(Problem requirements) Below this line is a set of entries; quote exactly the lines from the line that contains "split_h(p, 0)" to the line that contains "dve.wait_ge(l2m_done, 2 *", both lines included.

(Study material)
··········

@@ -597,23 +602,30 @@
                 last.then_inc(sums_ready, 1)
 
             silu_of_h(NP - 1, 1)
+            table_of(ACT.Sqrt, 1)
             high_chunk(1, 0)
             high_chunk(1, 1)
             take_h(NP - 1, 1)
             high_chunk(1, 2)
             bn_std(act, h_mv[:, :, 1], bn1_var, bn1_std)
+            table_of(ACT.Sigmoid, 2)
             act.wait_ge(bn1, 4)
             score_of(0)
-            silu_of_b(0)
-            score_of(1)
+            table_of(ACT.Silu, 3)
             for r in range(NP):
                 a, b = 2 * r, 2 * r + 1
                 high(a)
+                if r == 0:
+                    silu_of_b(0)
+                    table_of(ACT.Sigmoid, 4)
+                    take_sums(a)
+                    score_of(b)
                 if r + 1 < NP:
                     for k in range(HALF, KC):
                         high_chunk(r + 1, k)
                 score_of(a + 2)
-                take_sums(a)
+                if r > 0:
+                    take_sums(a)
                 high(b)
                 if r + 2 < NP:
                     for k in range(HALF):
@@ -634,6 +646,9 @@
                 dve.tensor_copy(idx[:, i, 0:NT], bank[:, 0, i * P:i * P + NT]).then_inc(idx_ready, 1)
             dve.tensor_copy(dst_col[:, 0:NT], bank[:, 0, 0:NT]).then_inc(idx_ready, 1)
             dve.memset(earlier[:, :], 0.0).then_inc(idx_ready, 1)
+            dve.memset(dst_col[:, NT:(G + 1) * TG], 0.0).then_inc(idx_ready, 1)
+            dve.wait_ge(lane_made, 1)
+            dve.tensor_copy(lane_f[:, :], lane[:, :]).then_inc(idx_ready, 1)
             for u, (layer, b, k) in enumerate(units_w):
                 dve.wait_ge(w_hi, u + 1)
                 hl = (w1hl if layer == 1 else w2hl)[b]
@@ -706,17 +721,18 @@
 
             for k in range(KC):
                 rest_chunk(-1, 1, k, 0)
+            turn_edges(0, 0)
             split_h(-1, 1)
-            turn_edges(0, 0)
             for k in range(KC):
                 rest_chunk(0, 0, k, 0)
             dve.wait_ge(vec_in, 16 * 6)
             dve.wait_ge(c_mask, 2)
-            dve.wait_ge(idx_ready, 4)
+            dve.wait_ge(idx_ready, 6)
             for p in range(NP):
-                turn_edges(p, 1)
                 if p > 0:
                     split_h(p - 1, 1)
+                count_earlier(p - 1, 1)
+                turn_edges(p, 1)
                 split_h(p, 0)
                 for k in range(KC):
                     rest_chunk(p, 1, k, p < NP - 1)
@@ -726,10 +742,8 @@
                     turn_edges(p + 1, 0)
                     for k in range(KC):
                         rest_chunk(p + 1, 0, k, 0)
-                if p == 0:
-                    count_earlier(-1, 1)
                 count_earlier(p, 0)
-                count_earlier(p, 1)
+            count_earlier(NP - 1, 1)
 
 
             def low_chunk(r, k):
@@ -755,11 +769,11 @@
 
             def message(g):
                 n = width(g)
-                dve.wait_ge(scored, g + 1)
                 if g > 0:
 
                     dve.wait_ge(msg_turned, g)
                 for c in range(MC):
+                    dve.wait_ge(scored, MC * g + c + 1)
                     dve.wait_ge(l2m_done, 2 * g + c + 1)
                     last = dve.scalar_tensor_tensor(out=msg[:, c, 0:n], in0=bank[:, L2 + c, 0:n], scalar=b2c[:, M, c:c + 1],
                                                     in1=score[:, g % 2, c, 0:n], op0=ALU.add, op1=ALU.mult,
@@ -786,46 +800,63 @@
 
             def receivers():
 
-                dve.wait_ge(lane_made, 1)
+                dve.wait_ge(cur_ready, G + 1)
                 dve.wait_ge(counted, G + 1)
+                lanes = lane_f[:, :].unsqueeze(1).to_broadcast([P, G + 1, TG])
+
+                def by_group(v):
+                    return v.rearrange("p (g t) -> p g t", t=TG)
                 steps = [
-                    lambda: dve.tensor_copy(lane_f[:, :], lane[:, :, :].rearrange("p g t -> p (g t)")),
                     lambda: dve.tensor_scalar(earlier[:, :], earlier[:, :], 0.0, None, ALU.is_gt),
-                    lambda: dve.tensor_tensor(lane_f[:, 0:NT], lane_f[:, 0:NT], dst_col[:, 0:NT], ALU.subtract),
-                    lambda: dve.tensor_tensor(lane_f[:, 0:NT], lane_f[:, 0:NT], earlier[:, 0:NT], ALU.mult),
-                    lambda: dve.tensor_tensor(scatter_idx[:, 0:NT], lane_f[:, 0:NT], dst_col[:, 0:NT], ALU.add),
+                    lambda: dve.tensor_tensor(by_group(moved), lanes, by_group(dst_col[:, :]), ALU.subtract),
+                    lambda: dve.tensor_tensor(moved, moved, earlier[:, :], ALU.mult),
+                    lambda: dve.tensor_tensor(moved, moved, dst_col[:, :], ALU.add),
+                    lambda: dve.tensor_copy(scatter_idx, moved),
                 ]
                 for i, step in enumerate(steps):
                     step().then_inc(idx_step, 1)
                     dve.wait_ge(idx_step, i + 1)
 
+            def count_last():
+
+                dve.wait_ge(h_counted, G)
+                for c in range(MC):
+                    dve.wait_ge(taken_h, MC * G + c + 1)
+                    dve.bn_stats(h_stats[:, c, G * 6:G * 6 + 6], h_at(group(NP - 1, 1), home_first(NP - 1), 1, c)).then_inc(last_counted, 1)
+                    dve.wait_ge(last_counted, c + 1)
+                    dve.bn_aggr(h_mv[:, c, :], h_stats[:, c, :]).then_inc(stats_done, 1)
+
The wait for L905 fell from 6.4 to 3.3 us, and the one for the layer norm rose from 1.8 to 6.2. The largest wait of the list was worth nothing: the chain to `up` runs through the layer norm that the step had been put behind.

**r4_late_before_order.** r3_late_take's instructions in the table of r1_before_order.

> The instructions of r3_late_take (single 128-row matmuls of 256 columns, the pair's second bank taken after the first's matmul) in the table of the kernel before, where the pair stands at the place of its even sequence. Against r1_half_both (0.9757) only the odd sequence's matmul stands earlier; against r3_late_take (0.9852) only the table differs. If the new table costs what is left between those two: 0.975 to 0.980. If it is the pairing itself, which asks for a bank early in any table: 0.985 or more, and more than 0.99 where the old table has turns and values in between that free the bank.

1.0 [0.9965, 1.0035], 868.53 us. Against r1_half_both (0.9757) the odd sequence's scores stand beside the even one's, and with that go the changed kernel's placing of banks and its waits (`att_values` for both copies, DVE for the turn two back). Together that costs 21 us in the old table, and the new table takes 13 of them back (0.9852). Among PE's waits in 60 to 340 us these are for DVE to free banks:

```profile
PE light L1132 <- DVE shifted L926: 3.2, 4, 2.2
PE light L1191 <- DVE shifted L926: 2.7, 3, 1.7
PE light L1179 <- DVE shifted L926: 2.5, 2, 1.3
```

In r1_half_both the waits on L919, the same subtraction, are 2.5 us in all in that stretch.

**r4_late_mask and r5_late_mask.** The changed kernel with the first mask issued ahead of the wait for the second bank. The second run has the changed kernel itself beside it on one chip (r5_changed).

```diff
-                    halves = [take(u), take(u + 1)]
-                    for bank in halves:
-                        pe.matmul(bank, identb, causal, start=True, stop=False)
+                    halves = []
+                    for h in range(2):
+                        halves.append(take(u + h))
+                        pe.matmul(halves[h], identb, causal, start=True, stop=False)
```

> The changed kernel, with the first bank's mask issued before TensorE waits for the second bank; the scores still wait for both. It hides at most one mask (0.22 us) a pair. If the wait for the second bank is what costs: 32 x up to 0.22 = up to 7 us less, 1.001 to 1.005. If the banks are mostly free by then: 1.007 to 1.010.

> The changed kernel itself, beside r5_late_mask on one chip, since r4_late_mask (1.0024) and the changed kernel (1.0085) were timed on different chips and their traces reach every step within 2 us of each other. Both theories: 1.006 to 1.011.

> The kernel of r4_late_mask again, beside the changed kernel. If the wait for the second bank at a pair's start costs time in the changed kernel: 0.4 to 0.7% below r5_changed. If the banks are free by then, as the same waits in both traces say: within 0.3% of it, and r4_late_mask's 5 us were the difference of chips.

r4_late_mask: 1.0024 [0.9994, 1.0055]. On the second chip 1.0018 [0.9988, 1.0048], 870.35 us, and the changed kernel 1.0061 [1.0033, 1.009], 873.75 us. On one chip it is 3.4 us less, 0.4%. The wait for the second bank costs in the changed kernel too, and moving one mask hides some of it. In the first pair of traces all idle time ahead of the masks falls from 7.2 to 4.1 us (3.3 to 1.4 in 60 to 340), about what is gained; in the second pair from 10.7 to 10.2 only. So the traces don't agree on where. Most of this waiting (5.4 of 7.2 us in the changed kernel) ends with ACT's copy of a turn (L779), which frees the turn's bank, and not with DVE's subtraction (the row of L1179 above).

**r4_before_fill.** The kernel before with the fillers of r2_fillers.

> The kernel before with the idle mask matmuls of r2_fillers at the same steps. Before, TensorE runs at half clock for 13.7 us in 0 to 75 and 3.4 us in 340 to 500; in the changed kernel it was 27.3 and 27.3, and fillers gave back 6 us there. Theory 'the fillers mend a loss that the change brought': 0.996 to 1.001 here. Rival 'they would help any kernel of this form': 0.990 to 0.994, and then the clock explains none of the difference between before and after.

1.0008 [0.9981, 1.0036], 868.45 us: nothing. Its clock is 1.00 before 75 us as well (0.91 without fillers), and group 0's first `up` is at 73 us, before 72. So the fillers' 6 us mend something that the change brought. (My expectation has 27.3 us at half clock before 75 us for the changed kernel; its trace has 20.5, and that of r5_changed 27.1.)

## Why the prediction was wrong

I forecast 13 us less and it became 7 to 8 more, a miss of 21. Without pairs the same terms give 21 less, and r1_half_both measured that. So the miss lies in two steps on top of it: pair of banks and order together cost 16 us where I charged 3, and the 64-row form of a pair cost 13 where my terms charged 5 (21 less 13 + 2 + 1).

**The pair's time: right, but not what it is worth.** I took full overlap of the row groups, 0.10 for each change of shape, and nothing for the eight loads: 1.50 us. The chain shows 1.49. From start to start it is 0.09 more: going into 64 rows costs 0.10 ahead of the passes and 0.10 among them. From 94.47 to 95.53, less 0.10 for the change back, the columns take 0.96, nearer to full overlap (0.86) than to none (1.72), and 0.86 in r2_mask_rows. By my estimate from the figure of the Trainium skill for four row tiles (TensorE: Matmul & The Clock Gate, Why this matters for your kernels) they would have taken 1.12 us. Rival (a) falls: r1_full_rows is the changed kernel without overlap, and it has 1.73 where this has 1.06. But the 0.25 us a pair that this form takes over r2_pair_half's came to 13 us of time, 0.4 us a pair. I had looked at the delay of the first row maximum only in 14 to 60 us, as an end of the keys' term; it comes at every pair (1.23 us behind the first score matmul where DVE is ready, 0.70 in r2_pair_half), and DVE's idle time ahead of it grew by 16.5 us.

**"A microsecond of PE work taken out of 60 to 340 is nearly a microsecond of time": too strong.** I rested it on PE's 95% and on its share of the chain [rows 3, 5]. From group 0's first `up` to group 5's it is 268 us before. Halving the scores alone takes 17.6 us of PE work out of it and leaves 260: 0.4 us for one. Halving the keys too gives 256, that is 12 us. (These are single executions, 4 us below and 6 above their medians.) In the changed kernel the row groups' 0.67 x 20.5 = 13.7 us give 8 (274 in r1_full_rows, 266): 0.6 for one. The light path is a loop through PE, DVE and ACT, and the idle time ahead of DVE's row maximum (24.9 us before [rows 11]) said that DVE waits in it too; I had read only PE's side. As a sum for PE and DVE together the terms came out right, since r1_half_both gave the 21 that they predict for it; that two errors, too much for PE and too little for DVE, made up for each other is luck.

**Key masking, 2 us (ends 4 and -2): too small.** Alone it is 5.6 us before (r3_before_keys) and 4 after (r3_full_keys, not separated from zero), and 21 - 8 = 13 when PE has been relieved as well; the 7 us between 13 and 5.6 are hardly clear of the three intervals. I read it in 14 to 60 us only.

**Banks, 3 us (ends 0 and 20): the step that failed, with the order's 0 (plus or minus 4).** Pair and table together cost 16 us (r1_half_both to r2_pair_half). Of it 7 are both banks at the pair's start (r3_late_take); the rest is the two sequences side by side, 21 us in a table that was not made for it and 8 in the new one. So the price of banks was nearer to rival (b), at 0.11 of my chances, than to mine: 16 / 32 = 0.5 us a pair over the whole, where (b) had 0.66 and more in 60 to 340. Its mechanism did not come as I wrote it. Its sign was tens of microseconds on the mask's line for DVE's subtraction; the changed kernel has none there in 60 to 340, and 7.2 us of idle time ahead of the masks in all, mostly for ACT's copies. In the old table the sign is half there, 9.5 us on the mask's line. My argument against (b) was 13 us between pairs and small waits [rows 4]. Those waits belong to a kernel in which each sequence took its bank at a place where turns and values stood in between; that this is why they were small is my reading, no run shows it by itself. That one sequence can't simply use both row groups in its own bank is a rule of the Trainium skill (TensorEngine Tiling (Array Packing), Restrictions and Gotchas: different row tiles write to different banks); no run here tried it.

··········

(Exercise result)
                 split_h(p, 0)
                 for k in range(KC):
                     rest_chunk(p, 1, k, p < NP - 1)
@@ -726,10 +742,8 @@
                     turn_edges(p + 1, 0)
                     for k in range(KC):
                         rest_chunk(p + 1, 0, k, 0)
-                if p == 0:
-                    count_earlier(-1, 1)
                 count_earlier(p, 0)
-                count_earlier(p, 1)
+            count_earlier(NP - 1, 1)
 
 
             def low_chunk(r, k):
@@ -755,11 +769,11 @@
 
             def message(g):
                 n = width(g)
-                dve.wait_ge(scored, g + 1)
                 if g > 0:
 
                     dve.wait_ge(msg_turned, g)
                 for c in range(MC):
+                    dve.wait_ge(scored, MC * g + c + 1)
                     dve.wait_ge(l2m_done, 2 * g + c + 1)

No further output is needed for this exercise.